• [Exercise material]:
···

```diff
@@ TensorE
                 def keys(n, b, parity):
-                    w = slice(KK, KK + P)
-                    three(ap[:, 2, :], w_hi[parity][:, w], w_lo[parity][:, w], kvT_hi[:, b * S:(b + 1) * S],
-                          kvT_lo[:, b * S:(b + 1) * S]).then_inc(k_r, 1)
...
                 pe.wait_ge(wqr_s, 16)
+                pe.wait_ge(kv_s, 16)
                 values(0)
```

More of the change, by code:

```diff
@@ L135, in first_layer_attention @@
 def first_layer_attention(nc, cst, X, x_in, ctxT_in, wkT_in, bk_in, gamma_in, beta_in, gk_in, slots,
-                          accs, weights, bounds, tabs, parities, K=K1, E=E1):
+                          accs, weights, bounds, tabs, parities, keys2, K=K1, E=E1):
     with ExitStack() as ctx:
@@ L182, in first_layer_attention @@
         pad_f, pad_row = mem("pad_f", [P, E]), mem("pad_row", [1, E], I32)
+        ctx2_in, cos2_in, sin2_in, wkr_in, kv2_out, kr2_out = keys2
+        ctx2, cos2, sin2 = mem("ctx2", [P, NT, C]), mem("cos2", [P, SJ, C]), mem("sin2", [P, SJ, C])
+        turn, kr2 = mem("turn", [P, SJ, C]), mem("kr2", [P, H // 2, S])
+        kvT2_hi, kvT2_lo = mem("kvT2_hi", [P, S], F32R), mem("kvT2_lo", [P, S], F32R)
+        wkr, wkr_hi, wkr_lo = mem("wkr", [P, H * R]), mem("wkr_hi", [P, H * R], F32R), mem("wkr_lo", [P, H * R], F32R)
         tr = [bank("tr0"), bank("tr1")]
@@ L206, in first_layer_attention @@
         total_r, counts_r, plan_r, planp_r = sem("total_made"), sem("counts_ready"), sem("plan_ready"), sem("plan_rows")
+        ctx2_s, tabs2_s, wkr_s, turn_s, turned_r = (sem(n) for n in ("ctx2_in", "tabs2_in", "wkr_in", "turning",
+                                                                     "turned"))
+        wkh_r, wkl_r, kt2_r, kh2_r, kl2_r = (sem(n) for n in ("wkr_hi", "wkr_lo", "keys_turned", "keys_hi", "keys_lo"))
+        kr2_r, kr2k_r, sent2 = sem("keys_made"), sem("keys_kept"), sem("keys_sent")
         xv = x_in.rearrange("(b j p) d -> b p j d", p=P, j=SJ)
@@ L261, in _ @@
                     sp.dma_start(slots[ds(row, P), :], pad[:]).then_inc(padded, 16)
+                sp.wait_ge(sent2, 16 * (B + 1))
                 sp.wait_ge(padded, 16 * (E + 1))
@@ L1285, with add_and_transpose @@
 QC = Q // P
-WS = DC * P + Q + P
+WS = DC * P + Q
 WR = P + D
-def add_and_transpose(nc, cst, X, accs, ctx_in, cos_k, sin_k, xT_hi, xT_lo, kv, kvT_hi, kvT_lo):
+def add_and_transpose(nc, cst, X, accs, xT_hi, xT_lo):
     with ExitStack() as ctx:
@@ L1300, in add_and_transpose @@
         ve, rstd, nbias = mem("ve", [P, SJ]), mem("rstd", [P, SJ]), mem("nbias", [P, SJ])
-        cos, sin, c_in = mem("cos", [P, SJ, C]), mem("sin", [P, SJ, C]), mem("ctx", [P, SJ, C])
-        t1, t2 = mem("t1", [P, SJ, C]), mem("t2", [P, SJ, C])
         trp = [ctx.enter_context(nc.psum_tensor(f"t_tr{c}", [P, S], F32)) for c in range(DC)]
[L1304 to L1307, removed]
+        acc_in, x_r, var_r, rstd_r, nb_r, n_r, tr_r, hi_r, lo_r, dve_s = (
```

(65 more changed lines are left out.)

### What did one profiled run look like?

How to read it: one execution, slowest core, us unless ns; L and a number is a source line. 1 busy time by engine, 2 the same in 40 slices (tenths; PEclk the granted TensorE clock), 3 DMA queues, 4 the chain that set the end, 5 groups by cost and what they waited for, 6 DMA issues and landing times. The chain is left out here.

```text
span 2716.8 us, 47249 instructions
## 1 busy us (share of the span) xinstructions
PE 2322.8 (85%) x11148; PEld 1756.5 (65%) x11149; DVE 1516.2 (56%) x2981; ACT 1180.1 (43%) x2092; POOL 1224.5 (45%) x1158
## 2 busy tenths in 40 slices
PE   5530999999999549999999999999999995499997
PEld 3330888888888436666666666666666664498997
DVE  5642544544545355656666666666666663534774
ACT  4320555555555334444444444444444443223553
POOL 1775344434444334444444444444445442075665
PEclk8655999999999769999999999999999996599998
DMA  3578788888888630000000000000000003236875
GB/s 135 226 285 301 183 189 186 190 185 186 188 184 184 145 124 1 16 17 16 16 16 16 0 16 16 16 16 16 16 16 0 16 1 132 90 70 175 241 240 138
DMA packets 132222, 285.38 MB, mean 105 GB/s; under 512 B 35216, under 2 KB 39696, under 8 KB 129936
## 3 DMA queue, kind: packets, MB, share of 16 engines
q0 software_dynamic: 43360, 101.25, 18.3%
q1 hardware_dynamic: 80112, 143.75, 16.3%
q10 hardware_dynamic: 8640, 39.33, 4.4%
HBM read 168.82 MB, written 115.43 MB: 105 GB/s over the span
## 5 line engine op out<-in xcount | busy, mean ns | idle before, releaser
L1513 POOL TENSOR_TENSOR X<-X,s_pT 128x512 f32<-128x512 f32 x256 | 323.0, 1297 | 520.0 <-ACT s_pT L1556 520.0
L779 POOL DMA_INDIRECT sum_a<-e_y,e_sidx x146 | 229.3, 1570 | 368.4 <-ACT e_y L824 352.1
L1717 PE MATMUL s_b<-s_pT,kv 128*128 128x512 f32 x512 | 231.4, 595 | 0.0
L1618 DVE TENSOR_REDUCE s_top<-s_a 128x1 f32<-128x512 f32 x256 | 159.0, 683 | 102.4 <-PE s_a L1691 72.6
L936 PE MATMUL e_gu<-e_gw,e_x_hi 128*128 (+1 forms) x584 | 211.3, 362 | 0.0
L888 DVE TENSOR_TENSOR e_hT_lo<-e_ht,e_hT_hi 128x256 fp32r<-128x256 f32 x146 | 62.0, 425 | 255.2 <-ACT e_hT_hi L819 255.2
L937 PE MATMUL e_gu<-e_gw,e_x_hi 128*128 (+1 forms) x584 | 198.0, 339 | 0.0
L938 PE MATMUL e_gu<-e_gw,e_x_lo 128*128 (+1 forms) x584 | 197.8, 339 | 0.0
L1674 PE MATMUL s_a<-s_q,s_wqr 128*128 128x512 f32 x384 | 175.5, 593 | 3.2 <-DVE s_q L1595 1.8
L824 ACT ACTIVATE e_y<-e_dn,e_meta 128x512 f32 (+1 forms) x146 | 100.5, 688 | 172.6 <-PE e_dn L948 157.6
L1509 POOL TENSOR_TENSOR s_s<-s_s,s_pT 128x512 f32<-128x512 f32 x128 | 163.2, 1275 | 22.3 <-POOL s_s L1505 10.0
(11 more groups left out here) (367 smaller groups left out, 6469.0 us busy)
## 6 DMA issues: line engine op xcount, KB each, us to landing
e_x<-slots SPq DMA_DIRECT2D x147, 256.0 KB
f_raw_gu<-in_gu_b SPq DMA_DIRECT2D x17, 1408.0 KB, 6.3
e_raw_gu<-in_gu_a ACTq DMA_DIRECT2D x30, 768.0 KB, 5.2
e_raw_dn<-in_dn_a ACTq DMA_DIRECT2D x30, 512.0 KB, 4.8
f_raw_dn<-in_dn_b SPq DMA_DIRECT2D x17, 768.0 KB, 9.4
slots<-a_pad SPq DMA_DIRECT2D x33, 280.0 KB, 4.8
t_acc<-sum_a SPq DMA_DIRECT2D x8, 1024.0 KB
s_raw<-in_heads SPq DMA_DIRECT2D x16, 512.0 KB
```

···

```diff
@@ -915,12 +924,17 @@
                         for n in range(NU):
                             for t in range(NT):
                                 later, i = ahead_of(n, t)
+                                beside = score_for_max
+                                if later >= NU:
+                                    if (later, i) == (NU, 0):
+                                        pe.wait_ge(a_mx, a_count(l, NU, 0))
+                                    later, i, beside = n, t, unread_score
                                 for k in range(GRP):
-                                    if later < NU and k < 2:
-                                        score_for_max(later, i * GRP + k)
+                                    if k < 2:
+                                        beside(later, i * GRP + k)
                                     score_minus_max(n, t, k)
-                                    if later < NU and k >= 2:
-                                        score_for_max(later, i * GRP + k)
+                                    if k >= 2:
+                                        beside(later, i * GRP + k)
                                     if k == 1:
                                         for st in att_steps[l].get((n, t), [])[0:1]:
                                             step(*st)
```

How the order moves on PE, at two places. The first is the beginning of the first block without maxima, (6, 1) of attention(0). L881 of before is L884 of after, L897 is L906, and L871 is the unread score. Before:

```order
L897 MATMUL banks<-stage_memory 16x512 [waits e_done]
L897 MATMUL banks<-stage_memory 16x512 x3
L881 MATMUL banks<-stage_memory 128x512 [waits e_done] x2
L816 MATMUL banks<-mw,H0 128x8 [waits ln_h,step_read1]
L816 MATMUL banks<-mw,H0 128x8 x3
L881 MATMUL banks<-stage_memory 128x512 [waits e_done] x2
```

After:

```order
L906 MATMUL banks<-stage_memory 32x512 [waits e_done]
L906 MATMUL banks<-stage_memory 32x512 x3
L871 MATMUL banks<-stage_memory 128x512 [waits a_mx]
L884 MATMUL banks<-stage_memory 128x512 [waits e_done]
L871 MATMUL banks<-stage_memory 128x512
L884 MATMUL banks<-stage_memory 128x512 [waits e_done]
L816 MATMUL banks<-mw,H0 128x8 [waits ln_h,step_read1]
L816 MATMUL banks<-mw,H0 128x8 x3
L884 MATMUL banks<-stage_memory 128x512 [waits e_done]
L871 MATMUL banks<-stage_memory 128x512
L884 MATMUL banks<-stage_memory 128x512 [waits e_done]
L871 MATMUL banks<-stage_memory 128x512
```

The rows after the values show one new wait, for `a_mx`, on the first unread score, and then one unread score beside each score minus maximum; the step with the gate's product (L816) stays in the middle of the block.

···

• [Activity]:
If a line in the records above includes the string "padded", copy it.

• [Solution]:
                     sp.dma_start(slots[ds(row, P), :], pad[:]).then_inc(padded, 16)
                 sp.wait_ge(padded, 16 * (E + 1))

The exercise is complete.